Music theory is really the art of determining what notes sound good together. You could, theoretically, put your fingers on the fretboard and play any random grouping of notes together, but the sound that resulted probably wouldn’t sound very pleasing to the ears. Instead, there’s an underlying system that musical notes adhere to. Some notes sound good together; some don’t.

Starting With the Major Scale

The foundation of all music is the major scale, which will be the focus of this post. Specifically, we’ll be focusing on how to build any major scale because there’s a definitive pattern to the notes in that scale.

Before we look at the pattern, however, you need to first understand all of the notes that are available to you. Music notes use the following letter names.

  • A B C D E F G

But some of the letters have notes in between them, denoted by either a sharp (#), which means the note is higher than the note letter name, or a flat (b), which means the note is lower than the note letter name. For example, there is a note between A and B, which can be called A#, which means that it’s a half step above A, or Bb, which means that it’s a half step below B.

The complete list of note names is below.

A A#/Bb B C C#/Db D D#/Eb E F F#/Gb G G#/Ab

As you can see, there are a total of 12 notes from which you can build musical scales. Major scales, however, only use 7 of those notes plus the octave above the root note. An octave just means that the note is the same as the root note, just higher in pitch. A high A, then the next higher A, for instance. Same note, just higher in pitch.

Between each note is a half step, so A to A# is a half step. Two half steps is a whole step, so A to B would be a whole step.

The Pattern of the Major Scale

The pattern of half steps and whole steps to build a major scale is: W W H W W W H (whole, whole, half, whole, whole, whole, half). On the fretboard, you can think of each fret as one half step apart. For example, the first and second fret are a half step apart, but the first to the third fret would be a whole step apart.

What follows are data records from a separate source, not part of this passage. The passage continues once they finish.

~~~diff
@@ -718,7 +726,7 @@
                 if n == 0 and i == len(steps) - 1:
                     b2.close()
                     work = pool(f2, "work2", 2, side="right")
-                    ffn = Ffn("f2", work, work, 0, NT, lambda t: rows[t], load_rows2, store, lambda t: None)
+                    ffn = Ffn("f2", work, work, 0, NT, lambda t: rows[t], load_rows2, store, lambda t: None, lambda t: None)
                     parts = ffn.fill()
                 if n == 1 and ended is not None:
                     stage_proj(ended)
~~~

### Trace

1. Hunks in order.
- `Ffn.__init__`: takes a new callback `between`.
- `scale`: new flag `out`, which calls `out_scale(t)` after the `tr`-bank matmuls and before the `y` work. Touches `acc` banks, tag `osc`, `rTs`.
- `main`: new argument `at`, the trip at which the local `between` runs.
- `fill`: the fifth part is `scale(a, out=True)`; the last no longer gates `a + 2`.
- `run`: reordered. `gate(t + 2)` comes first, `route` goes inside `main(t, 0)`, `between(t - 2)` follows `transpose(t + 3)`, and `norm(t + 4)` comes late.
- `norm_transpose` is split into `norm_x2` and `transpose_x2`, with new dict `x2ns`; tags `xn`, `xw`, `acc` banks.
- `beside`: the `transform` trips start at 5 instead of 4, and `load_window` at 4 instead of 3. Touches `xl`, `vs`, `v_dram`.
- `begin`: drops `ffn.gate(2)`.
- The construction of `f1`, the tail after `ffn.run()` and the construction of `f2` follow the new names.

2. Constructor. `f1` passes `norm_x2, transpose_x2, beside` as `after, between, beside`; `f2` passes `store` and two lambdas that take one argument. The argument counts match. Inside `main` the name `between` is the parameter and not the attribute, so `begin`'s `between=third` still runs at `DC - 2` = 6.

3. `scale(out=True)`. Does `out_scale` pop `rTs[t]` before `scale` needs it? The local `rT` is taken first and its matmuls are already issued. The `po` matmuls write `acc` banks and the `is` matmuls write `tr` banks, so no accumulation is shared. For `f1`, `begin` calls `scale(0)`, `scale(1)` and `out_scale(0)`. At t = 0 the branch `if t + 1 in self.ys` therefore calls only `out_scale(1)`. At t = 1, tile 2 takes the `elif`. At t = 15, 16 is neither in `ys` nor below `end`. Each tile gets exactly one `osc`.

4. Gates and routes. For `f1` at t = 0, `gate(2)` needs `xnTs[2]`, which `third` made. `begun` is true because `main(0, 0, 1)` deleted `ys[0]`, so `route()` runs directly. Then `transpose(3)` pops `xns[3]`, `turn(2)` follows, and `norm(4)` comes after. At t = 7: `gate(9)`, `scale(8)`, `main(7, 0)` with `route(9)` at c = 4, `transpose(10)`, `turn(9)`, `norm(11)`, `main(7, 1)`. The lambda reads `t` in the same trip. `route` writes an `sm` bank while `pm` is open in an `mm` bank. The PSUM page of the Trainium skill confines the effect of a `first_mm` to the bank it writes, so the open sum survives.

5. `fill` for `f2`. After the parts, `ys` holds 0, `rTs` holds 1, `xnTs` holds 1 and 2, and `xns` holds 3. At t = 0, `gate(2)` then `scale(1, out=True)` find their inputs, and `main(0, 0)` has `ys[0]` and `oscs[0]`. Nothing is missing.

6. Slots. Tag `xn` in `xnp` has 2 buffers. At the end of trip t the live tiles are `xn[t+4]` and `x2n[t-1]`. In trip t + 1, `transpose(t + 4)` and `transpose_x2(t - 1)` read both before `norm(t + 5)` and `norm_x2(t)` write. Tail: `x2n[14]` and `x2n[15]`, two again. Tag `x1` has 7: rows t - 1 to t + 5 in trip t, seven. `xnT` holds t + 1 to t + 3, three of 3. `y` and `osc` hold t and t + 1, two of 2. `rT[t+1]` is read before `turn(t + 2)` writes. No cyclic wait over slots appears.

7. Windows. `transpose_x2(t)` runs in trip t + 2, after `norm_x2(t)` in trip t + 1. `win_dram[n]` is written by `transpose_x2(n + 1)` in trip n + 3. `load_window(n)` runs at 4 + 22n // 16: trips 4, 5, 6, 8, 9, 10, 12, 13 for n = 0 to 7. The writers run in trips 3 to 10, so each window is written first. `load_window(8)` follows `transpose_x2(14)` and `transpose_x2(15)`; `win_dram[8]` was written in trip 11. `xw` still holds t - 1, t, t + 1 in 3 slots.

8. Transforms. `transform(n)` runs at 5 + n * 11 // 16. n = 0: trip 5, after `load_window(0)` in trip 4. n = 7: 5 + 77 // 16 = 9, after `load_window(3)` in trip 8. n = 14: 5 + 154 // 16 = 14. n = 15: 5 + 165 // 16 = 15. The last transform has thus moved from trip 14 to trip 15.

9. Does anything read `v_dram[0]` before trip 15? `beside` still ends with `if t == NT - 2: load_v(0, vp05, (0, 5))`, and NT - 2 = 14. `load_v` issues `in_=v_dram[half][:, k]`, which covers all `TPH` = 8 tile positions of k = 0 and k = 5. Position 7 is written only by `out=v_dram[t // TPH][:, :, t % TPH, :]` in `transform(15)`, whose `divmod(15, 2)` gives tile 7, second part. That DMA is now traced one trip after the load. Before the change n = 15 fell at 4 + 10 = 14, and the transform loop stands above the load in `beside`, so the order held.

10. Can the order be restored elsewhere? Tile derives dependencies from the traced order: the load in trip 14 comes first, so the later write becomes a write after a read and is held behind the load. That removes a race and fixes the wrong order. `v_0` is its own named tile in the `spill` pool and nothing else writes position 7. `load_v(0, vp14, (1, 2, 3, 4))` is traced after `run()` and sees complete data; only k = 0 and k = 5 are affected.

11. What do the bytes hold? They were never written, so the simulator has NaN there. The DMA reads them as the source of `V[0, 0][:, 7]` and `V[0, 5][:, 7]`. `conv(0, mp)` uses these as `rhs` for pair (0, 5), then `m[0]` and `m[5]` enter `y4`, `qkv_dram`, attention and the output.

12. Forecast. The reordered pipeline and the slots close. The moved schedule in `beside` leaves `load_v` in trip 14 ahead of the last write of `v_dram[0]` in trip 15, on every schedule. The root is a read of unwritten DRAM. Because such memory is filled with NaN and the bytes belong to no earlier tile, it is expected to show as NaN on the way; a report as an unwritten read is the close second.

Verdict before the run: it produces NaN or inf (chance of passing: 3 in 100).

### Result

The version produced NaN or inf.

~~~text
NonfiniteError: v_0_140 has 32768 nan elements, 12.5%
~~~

Start on any note in the 12-note scale above and use the pattern to create any major scale. If you start with the note A and follow the pattern you end up with the major scale in the diagram below.

Likewise, on the fretboard, if you start on any note, you can follow the pattern of half steps (1 fret) and whole steps (2 frets) to create a major scale, as in the diagram below.

Of course, when you’re playing scales, you won’t play them just on one string. Instead, you’ll play them across the fretboard, often in a box pattern, like in the diagram below.

You can move this box pattern up and down the fretboard starting on any note on the sixth string to play any major scale.

You can play the scale up and down or play notes within the scale to create melodies that have a major sound to them. Next time, we’ll look at how to combine notes in the major scale that sound good together to create chords.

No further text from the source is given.